### Problem description
Make an exact copy of the entries that come next.

### Extracted records

# # # # #

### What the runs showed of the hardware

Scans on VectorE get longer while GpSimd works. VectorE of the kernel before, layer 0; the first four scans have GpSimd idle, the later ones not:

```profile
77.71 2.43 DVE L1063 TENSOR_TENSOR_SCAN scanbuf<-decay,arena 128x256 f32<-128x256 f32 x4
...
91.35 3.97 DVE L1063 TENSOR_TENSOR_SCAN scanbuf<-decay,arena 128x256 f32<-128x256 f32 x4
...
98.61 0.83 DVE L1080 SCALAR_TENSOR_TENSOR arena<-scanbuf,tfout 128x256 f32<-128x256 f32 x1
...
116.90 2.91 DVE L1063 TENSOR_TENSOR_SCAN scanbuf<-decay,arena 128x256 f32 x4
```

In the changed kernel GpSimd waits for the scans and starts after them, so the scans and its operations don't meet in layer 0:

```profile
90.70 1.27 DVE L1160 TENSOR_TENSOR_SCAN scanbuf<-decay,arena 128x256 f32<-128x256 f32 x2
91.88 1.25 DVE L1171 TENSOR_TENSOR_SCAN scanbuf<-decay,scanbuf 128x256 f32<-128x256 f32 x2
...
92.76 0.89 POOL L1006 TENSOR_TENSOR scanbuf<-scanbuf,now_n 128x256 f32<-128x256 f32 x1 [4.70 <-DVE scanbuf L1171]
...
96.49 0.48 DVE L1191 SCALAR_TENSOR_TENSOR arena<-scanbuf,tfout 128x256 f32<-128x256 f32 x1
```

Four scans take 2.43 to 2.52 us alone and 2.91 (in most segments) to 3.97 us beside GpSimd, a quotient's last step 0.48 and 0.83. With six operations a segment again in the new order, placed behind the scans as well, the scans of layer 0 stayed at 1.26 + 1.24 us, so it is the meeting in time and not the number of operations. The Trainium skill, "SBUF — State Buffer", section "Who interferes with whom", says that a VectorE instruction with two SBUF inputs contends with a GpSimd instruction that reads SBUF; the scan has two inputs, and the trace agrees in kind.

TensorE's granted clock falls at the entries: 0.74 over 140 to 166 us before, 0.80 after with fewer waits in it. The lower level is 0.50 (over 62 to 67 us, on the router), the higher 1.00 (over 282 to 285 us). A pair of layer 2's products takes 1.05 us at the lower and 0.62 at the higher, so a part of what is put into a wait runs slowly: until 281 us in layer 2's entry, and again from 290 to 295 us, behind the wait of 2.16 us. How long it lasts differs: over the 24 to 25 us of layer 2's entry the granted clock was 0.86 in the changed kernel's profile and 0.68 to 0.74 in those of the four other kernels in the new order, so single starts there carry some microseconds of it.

# # # # #

### Reply to the task
### What the runs showed of the hardware

Scans on VectorE get longer while GpSimd works. VectorE of the kernel before, layer 0; the first four scans have GpSimd idle, the later ones not:

```profile
77.71 2.43 DVE L1063 TENSOR_TENSOR_SCAN scanbuf<-decay,arena 128x256 f32<-128x256 f32 x4
...
91.35 3.97 DVE L1063 TENSOR_TENSOR_SCAN scanbuf<-decay,arena 128x256 f32<-128x256 f32 x4
...
98.61 0.83 DVE L1080 SCALAR_TENSOR_TENSOR arena<-scanbuf,tfout 128x256 f32<-128x256 f32 x1
...
116.90 2.91 DVE L1063 TENSOR_TENSOR_SCAN scanbuf<-decay,arena 128x256 f32 x4
```

In the changed kernel GpSimd waits for the scans and starts after them, so the scans and its operations don't meet in layer 0:

```profile
90.70 1.27 DVE L1160 TENSOR_TENSOR_SCAN scanbuf<-decay,arena 128x256 f32<-128x256 f32 x2
91.88 1.25 DVE L1171 TENSOR_TENSOR_SCAN scanbuf<-decay,scanbuf 128x256 f32<-128x256 f32 x2
...
92.76 0.89 POOL L1006 TENSOR_TENSOR scanbuf<-scanbuf,now_n 128x256 f32<-128x256 f32 x1 [4.70 <-DVE scanbuf L1171]
...
96.49 0.48 DVE L1191 SCALAR_TENSOR_TENSOR arena<-scanbuf,tfout 128x256 f32<-128x256 f32 x1
```

Four scans take 2.43 to 2.52 us alone and 2.91 (in most segments) to 3.97 us beside GpSimd, a quotient's last step 0.48 and 0.83. With six operations a segment again in the new order, placed behind the scans as well, the scans of layer 0 stayed at 1.26 + 1.24 us, so it is the meeting in time and not the number of operations. The Trainium skill, "SBUF — State Buffer", section "Who interferes with whom", says that a VectorE instruction with two SBUF inputs contends with a GpSimd instruction that reads SBUF; the scan has two inputs, and the trace agrees in kind.

TensorE's granted clock falls at the entries: 0.74 over 140 to 166 us before, 0.80 after with fewer waits in it. The lower level is 0.50 (over 62 to 67 us, on the router), the higher 1.00 (over 282 to 285 us). A pair of layer 2's products takes 1.05 us at the lower and 0.62 at the higher, so a part of what is put into a wait runs slowly: until 281 us in layer 2's entry, and again from 290 to 295 us, behind the wait of 2.16 us. How long it lasts differs: over the 24 to 25 us of layer 2's entry the granted clock was 0.86 in the changed kernel's profile and 0.68 to 0.74 in those of the four other kernels in the new order, so single starts there carry some microseconds of it.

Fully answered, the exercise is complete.